<<<<

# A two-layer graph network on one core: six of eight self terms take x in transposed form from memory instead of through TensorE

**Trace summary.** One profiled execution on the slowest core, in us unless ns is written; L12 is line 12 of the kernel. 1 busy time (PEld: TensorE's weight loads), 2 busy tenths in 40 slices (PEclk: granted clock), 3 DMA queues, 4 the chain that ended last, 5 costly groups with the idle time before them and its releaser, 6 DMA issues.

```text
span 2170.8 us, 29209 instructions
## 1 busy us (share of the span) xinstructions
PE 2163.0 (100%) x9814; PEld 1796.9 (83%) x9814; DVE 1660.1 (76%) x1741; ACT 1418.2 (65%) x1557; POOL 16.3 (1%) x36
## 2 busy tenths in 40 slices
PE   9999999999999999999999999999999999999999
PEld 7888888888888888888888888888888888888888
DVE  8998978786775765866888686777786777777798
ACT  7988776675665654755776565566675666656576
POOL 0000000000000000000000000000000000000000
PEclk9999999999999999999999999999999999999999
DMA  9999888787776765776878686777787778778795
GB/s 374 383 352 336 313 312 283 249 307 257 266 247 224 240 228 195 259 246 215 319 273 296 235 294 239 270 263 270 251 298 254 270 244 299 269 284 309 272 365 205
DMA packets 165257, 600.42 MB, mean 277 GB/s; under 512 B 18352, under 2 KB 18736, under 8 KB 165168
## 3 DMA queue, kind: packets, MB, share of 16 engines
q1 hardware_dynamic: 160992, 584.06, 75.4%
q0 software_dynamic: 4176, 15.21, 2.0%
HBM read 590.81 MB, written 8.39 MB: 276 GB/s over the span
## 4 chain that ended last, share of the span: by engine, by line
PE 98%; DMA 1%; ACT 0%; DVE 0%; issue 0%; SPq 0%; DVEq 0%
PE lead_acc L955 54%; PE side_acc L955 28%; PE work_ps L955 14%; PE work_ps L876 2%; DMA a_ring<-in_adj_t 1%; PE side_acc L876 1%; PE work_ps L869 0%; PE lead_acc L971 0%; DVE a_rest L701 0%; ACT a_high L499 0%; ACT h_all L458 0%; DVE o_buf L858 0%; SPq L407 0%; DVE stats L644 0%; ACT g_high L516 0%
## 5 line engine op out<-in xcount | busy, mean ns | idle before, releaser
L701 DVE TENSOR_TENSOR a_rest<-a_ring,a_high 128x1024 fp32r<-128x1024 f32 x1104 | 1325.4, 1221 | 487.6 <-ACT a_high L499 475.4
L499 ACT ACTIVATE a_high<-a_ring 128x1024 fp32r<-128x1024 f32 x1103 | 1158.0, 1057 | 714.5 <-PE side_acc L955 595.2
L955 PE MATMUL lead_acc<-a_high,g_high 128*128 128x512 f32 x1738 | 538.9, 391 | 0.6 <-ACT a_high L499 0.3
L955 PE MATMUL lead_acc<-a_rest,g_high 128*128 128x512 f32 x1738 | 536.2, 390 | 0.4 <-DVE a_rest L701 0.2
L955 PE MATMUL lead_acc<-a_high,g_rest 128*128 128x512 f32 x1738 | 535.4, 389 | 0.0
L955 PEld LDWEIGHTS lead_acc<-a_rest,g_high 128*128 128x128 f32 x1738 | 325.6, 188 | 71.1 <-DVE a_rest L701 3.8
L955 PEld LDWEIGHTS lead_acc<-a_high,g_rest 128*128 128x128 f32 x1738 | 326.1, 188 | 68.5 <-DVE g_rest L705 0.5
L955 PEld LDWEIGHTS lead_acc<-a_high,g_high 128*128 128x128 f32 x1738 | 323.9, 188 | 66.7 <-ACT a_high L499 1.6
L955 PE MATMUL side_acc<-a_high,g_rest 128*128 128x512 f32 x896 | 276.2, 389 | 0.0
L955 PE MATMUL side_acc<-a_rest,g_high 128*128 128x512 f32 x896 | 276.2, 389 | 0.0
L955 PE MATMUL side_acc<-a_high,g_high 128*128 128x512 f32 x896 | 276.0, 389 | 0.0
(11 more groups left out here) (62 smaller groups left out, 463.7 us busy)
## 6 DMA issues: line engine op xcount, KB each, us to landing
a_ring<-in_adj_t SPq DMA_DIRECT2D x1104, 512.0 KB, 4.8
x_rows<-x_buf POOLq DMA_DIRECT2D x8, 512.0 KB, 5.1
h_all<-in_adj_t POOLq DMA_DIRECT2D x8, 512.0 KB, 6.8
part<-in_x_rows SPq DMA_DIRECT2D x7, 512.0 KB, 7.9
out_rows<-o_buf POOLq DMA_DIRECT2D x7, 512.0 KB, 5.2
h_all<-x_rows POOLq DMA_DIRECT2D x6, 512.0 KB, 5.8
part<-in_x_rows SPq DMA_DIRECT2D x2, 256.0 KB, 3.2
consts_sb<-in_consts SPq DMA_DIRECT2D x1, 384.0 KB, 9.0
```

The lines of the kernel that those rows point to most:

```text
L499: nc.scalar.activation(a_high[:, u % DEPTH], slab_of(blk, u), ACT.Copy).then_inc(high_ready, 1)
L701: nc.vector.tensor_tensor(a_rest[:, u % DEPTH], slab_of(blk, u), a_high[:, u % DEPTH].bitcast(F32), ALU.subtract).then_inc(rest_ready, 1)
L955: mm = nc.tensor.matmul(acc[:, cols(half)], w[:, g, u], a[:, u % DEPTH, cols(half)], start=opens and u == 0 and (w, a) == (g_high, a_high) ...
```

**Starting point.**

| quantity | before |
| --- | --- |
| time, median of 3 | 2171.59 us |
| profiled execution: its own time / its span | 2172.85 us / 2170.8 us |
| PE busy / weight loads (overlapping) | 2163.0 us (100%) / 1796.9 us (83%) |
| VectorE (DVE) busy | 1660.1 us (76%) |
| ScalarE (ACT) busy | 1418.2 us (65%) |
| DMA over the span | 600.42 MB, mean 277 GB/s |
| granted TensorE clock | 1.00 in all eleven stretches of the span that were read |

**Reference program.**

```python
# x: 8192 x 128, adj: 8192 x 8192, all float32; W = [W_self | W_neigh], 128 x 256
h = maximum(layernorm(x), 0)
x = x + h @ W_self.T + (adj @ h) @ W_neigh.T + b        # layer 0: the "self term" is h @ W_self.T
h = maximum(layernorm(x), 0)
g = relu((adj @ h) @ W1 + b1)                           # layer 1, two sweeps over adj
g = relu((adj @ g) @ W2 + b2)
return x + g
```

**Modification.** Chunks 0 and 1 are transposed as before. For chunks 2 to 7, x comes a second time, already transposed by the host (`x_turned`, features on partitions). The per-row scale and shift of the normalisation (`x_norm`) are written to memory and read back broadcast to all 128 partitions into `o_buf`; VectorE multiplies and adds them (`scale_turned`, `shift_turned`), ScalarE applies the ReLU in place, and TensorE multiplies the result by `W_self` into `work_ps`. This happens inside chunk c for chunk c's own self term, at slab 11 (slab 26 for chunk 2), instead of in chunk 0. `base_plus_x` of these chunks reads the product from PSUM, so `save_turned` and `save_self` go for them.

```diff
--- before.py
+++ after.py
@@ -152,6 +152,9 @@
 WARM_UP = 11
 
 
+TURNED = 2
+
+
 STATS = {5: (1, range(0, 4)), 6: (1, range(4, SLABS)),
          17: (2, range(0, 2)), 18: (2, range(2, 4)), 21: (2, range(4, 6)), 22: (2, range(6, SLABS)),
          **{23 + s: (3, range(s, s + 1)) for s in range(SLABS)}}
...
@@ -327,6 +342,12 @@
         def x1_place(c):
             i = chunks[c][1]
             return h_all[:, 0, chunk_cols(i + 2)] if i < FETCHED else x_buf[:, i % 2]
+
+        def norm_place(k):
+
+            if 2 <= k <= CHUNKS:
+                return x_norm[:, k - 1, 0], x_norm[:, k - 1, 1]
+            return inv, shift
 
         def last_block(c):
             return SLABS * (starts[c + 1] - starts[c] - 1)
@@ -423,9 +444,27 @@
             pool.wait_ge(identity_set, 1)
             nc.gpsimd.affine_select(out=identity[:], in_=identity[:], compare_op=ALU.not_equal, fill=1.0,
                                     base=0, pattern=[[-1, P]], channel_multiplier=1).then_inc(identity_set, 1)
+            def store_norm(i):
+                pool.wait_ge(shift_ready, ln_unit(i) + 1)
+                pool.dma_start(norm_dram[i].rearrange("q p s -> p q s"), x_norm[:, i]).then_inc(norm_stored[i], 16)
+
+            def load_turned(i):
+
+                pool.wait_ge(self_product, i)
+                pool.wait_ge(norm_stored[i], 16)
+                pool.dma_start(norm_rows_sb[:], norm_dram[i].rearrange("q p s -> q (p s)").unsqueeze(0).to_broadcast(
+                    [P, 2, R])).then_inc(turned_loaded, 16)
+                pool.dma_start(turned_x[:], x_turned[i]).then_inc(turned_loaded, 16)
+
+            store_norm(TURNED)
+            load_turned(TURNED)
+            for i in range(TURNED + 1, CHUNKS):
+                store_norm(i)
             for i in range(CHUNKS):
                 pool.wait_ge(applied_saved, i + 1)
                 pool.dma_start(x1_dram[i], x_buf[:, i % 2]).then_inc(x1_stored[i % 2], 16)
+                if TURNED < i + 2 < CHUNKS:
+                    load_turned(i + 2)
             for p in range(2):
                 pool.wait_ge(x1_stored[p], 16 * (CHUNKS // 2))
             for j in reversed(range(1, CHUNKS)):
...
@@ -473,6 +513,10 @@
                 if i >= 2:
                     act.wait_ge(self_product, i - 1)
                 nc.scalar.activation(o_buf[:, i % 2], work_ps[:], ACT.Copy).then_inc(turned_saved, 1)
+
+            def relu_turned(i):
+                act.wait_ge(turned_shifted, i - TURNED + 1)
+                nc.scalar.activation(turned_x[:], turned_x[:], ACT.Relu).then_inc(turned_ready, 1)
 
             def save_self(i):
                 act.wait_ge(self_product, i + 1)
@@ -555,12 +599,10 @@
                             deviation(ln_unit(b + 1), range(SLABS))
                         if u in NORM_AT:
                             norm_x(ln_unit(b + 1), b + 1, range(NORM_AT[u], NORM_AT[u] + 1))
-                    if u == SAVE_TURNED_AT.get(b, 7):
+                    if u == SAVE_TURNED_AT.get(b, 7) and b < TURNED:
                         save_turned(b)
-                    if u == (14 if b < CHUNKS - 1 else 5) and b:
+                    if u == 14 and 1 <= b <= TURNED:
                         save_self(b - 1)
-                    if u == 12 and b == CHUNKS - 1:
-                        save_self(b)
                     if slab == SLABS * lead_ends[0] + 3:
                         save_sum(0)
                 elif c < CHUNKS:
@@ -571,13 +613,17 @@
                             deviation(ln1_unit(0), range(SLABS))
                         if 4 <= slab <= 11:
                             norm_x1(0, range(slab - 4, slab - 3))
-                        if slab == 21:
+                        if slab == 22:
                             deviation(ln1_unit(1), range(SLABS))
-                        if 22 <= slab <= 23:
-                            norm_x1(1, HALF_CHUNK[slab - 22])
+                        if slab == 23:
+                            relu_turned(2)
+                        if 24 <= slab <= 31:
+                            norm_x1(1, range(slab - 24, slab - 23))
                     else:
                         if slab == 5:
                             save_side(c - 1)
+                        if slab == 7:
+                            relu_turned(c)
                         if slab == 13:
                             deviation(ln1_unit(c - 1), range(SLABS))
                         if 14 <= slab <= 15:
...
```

>>>>

▶ Assigned task
Working through the records, find each line containing the word "them" and copy it.

▶ Your solution
**Trace summary.** One profiled execution on the slowest core, in us unless ns is written; L12 is line 12 of the kernel. 1 busy time (PEld: TensorE's weight loads), 2 busy tenths in 40 slices (PEclk: granted clock), 3 DMA queues, 4 the chain that ended last, 5 costly groups with the idle time before them and its releaser, 6 DMA issues.
**Modification.** Chunks 0 and 1 are transposed as before. For chunks 2 to 7, x comes a second time, already transposed by the host (`x_turned`, features on partitions). The per-row scale and shift of the normalisation (`x_norm`) are written to memory and read back broadcast to all 128 partitions into `o_buf`; VectorE multiplies and adds them (`scale_turned`, `shift_turned`), ScalarE applies the ReLU in place, and TensorE multiplies the result by `W_self` into `work_ps`. This happens inside chunk c for chunk c's own self term, at slab 11 (slab 26 for chunk 2), instead of in chunk 0. `base_plus_x` of these chunks reads the product from PSUM, so `save_turned` and `save_self` go for them.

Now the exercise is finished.